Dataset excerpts
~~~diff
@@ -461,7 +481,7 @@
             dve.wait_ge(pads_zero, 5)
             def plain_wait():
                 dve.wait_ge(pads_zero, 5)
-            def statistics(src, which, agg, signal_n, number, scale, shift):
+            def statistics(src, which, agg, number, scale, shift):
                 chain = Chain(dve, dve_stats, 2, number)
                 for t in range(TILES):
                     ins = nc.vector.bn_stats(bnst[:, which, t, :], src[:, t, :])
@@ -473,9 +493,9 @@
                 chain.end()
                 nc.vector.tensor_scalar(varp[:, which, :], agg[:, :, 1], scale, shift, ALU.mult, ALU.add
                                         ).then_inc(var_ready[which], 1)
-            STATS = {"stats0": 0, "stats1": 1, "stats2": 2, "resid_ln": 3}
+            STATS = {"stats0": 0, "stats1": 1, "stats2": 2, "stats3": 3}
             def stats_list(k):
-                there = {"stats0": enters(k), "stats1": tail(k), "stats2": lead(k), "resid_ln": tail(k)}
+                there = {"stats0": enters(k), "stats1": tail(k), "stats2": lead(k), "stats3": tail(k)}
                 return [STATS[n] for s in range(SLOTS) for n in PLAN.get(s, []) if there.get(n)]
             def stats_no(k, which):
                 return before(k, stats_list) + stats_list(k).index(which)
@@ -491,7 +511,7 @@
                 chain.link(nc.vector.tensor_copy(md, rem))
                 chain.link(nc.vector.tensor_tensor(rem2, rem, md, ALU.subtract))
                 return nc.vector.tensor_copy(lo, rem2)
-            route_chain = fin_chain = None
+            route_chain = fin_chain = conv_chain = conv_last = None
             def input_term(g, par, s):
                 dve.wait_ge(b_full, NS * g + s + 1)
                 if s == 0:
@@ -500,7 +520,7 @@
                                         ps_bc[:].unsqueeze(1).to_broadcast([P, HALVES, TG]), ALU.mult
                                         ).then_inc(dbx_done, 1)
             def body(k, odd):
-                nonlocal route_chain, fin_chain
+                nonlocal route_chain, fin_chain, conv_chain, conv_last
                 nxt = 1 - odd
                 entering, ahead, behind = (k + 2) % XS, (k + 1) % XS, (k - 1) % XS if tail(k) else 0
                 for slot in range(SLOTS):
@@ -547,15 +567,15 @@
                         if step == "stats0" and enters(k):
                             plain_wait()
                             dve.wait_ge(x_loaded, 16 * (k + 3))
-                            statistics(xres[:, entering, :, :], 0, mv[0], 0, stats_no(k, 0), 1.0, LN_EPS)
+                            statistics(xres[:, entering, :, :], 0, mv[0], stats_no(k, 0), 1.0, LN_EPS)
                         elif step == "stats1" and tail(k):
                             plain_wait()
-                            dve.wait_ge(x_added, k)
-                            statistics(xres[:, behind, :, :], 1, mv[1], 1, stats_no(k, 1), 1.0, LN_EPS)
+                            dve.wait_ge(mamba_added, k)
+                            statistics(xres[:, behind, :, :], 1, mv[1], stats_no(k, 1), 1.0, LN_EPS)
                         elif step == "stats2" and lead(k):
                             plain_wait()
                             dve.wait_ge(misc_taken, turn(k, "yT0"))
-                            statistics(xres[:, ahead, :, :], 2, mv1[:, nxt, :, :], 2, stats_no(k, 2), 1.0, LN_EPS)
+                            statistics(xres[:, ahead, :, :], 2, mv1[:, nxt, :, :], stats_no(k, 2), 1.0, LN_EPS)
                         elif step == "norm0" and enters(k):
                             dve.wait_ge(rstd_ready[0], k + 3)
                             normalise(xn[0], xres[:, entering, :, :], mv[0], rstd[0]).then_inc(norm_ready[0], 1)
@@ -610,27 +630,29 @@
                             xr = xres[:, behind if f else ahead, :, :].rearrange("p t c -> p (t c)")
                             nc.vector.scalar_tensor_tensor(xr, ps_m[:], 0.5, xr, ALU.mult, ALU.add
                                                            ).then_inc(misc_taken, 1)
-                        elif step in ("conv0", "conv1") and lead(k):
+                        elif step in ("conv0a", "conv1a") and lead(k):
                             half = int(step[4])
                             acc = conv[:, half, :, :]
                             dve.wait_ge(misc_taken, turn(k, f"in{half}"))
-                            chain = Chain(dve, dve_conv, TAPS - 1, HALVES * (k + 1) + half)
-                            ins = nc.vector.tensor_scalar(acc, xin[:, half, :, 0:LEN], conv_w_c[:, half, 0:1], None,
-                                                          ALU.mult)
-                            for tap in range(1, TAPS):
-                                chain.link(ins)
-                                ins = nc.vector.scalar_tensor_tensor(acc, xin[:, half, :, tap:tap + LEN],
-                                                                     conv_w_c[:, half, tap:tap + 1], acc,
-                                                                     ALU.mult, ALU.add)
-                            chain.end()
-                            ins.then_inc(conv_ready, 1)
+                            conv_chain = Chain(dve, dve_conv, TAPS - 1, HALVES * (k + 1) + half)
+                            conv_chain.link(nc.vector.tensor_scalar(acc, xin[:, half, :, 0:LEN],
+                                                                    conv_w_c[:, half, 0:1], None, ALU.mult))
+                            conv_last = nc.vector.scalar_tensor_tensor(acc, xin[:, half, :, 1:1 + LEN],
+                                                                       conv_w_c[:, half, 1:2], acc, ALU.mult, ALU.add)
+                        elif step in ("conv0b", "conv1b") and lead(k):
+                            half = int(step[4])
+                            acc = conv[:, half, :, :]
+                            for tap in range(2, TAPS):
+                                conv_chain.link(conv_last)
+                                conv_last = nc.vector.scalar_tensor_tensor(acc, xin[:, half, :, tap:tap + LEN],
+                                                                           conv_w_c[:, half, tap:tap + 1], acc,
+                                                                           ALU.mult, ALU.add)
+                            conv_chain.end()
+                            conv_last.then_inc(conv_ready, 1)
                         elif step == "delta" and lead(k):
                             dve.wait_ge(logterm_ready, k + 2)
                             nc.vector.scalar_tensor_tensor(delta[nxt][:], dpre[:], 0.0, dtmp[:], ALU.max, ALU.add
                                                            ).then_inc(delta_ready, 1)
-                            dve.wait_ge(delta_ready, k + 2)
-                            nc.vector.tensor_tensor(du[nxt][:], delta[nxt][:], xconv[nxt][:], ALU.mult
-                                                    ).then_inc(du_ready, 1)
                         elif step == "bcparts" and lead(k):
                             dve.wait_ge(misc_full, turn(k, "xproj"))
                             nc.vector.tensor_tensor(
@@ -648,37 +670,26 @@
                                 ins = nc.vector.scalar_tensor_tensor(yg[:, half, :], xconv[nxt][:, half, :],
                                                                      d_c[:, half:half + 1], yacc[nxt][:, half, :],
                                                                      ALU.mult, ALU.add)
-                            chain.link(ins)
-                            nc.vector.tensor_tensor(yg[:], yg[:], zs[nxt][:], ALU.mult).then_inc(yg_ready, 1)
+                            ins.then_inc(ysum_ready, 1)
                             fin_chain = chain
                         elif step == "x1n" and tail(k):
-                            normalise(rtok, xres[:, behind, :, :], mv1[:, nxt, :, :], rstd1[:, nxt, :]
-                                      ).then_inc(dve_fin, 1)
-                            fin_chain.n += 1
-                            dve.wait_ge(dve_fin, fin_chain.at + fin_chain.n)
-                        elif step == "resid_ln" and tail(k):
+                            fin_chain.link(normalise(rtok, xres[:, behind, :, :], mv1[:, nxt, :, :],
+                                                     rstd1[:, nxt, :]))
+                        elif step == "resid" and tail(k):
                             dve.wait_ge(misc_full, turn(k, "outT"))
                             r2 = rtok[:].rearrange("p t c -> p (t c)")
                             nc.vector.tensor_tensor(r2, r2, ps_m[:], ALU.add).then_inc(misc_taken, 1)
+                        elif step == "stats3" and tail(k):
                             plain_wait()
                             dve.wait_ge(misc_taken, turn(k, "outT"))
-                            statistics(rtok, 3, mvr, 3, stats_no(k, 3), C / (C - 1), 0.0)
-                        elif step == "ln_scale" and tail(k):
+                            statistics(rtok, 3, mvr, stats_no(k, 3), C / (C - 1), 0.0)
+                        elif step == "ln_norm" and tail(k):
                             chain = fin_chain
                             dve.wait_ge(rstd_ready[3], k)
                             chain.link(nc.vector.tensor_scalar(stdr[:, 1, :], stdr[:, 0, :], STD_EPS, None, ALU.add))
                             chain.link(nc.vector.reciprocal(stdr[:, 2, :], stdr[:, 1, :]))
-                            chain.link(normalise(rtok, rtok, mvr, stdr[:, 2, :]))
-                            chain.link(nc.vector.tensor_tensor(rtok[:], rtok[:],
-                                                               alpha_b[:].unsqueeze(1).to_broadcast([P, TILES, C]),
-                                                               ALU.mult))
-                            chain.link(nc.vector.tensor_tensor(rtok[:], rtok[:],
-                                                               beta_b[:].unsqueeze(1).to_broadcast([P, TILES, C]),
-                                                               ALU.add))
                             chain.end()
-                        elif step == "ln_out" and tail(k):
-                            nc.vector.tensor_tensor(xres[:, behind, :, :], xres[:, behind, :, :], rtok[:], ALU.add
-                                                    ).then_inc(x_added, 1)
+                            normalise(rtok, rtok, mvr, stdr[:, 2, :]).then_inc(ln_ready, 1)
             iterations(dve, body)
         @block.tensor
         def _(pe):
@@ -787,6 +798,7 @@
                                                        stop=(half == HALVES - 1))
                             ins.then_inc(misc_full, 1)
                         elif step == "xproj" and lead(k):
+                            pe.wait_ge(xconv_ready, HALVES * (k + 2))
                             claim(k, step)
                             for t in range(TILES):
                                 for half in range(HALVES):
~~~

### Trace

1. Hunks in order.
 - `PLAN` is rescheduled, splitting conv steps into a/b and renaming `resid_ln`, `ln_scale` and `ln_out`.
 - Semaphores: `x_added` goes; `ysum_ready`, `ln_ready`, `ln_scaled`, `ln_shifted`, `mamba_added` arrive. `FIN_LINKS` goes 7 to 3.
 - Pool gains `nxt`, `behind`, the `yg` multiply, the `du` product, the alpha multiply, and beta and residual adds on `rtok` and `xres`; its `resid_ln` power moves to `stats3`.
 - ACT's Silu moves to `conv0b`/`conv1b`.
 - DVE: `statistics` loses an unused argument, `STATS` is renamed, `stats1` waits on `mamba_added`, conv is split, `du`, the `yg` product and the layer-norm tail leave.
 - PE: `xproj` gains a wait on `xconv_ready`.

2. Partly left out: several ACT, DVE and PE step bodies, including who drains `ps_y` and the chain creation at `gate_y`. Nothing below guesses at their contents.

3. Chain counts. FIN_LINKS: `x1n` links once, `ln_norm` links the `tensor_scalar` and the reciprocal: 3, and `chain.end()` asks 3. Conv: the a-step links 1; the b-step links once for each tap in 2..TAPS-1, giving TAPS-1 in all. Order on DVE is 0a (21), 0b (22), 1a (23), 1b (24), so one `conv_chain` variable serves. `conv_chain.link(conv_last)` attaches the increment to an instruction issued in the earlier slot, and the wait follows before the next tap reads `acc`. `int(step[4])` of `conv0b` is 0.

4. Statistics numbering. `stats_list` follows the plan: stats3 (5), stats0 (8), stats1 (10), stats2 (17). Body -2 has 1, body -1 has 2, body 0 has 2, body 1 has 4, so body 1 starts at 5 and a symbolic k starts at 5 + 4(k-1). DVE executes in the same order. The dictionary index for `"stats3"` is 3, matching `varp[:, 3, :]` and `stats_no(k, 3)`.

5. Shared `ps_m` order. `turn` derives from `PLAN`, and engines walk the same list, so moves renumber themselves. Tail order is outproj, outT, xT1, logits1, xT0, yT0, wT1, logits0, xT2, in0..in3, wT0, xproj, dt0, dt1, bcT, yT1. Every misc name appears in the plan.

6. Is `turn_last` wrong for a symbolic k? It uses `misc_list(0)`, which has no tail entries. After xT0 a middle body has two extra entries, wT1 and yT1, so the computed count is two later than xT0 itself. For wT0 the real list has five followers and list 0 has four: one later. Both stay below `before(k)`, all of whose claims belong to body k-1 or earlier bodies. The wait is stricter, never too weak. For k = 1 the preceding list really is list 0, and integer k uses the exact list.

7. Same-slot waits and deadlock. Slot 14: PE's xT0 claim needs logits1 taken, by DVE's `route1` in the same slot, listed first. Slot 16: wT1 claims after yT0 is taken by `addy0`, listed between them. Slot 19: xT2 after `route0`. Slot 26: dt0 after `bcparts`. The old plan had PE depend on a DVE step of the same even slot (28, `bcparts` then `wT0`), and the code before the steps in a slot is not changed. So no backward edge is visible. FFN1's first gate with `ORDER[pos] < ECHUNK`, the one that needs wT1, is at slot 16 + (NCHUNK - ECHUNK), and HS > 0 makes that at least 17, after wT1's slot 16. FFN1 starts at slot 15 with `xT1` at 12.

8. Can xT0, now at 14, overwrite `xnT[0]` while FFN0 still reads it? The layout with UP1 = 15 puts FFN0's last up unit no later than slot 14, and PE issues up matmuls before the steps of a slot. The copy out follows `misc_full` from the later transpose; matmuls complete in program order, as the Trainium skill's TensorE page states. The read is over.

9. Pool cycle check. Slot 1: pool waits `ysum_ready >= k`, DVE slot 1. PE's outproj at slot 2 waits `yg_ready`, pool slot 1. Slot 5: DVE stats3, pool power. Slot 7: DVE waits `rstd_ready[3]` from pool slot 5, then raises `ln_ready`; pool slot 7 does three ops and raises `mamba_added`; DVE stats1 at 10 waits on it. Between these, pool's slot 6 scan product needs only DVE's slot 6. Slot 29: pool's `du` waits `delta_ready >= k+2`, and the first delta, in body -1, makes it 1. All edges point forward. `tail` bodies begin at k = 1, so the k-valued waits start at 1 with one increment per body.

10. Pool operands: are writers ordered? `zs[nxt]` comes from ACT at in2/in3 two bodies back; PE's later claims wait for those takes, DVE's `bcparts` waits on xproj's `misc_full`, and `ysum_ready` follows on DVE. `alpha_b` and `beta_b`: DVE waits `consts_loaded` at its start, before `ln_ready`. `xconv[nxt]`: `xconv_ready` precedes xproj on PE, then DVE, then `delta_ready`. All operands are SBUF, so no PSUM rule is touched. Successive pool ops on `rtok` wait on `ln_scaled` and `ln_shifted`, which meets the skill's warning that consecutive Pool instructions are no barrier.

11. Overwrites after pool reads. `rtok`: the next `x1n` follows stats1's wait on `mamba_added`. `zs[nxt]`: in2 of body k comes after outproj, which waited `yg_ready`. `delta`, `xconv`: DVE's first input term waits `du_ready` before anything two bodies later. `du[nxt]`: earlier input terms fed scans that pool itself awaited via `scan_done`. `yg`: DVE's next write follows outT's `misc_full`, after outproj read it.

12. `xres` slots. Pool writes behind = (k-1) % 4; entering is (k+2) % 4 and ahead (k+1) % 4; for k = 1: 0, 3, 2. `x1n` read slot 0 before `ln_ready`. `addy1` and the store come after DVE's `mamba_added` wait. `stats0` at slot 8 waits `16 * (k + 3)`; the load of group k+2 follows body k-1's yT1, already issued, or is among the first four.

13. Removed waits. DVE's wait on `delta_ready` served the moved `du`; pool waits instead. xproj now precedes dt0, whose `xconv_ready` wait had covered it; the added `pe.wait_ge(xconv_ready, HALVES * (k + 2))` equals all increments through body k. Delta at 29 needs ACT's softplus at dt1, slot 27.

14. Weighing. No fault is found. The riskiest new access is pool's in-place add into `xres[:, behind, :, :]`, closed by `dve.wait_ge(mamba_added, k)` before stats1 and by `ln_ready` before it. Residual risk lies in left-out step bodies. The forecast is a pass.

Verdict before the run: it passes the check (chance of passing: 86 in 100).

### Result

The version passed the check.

» Work instructions: From the entries above, copy out every line where the string "gains" appears.

» Expected answer:
 - Pool gains `nxt`, `behind`, the `yg` multiply, the `du` product, the alpha multiply, and beta and residual adds on `rtok` and `xres`; its `resid_ln` power moves to `stats3`.
 - PE: `xproj` gains a wait on `xconv_ready`.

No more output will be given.